[edit]
Knowledge Acquisition for Human-In-The-Loop Image Captioning
Proceedings of The 26th International Conference on Artificial Intelligence and Statistics, PMLR 206:2191-2206, 2023.
Abstract
Image captioning offers a computational process to understand the semantics of images and convey them using descriptive language. However, automated captioning models may not always generate satisfactory captions due to the complex nature of the images and the quality/size of the training data. We propose an interactive captioning framework to improve machine-generated captions by keeping humans in the loop and performing an online-offline knowledge acquisition (KA) process.

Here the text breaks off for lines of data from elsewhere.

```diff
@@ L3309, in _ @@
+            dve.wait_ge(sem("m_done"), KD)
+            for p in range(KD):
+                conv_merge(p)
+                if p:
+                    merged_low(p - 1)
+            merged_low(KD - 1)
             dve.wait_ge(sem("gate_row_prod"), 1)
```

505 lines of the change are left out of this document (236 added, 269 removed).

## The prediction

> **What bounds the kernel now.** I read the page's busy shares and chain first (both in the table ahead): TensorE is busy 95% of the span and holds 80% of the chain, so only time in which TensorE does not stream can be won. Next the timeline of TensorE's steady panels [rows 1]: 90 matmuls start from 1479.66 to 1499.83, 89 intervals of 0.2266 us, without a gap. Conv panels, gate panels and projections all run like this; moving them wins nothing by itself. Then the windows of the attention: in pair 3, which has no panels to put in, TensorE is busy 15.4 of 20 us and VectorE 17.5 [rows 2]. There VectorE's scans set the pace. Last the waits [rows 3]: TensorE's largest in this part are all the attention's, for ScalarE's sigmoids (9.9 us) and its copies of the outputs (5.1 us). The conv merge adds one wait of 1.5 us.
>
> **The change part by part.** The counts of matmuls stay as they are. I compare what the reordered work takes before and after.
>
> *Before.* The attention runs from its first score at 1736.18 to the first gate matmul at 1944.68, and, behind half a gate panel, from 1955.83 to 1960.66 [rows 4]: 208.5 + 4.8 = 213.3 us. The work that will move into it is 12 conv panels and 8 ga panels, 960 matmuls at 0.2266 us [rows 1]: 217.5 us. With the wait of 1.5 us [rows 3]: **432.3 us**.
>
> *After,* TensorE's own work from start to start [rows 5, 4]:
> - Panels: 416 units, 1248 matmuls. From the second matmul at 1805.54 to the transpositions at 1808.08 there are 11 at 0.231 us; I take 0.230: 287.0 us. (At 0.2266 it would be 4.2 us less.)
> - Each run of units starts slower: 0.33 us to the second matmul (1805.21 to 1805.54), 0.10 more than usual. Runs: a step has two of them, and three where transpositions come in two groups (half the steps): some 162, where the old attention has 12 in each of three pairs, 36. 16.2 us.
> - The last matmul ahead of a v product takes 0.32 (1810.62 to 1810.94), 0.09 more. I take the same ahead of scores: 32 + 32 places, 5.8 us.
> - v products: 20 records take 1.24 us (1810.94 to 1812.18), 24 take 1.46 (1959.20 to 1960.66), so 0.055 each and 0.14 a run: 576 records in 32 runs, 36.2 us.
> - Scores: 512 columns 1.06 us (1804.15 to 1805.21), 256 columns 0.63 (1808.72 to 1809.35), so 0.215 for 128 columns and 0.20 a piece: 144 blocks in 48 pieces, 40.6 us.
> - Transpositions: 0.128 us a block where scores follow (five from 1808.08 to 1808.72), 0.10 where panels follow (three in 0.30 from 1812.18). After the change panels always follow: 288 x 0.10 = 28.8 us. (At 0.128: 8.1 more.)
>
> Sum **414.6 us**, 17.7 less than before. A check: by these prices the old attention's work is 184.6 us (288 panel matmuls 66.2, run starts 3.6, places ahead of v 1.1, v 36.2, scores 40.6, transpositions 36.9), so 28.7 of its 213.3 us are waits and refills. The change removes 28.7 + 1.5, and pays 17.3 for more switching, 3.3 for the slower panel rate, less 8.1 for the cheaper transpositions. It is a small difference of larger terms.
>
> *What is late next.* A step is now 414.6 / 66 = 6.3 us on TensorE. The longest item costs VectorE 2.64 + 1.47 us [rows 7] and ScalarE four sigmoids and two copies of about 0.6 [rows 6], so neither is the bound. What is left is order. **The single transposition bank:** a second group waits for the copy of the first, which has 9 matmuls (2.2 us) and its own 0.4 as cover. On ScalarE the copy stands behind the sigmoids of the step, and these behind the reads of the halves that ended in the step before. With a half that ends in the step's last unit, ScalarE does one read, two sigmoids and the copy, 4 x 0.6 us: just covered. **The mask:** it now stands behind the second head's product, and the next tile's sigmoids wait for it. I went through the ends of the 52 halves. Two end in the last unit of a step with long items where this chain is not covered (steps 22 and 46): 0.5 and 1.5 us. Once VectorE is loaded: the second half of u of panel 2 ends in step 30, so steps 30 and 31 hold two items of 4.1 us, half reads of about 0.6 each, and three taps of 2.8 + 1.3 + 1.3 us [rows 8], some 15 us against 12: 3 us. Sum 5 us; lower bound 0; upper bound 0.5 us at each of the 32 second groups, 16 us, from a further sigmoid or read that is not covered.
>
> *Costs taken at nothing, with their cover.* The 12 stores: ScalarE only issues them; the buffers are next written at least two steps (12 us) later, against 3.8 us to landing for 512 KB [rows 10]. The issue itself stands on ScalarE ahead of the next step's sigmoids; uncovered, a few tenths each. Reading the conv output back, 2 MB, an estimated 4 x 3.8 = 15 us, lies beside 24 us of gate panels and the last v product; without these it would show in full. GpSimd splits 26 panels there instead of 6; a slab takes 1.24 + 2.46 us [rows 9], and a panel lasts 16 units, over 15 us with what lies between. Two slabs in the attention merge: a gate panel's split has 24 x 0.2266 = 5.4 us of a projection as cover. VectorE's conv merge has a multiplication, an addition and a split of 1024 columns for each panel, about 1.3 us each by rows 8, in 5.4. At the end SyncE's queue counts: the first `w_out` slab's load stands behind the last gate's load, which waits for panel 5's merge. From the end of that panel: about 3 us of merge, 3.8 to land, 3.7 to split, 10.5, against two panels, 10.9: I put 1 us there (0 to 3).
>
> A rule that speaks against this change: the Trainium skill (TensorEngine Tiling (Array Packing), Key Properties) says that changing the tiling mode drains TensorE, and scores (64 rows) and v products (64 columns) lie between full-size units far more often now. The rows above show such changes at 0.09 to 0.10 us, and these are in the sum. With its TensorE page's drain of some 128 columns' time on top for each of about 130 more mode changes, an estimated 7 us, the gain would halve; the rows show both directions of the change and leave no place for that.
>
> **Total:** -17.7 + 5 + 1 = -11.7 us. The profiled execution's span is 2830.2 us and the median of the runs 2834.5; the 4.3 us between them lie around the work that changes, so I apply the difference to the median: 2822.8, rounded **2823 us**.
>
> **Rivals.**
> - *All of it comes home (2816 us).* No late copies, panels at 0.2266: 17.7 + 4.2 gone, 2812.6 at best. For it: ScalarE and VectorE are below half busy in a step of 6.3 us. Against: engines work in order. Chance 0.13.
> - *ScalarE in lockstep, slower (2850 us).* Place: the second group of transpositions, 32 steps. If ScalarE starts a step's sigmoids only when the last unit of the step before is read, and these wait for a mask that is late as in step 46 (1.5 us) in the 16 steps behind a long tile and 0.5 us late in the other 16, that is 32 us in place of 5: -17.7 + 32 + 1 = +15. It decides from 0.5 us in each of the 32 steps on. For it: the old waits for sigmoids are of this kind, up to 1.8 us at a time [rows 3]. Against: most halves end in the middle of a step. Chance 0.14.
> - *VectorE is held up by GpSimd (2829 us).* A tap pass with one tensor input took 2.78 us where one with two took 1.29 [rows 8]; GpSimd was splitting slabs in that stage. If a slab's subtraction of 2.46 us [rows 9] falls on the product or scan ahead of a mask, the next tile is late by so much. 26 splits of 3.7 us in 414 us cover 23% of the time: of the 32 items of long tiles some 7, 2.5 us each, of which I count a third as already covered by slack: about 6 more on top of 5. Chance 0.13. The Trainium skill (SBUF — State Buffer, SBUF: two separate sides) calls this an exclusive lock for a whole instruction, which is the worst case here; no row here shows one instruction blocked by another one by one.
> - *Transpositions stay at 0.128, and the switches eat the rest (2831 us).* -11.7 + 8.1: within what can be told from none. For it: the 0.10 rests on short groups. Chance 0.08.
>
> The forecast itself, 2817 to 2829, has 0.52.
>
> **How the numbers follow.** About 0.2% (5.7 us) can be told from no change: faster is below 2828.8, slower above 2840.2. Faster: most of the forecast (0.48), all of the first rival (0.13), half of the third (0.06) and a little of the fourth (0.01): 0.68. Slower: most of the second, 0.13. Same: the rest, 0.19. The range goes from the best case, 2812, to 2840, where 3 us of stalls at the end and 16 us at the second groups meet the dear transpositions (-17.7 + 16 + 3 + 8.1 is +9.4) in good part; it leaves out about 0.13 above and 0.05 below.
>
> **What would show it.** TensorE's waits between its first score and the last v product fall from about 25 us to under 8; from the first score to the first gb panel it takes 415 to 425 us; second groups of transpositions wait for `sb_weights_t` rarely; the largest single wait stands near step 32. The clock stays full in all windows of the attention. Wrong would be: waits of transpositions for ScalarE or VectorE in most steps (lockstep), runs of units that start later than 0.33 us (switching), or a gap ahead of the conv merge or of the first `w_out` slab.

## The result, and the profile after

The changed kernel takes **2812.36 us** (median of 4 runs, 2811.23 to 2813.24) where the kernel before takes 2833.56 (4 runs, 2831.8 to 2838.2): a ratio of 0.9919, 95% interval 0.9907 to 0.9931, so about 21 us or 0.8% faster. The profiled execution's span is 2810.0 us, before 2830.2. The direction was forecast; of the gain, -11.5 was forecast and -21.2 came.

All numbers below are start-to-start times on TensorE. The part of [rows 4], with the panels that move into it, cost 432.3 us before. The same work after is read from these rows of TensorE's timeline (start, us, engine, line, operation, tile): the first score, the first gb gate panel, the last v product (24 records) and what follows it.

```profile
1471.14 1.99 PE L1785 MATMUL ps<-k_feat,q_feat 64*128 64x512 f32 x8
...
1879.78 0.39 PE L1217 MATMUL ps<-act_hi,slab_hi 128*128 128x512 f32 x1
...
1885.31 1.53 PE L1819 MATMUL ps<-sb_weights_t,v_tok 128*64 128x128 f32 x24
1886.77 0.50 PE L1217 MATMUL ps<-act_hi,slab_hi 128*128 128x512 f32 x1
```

In particular, online KA accepts a list of keywords specified by human users and fuses them with the image features to generate a readable sentence that captures the semantics of the image. It leverages a multimodal conditioned caption completion mechanism to ensure the appearance of all user-input keywords in the generated caption. Offline KA further learns from the user inputs to update the model and benefits caption generation for unseen images in the future. It is built upon a Bayesian transformer architecture that dynamically allocates neural resources and supports uncertainty-aware model updates to mitigate overfitting. Our theoretical analysis also proves that Offline KA automatically selects the best model capacity to accommodate the newly acquired knowledge. Experiments on real-world data demonstrate the effectiveness of the proposed framework.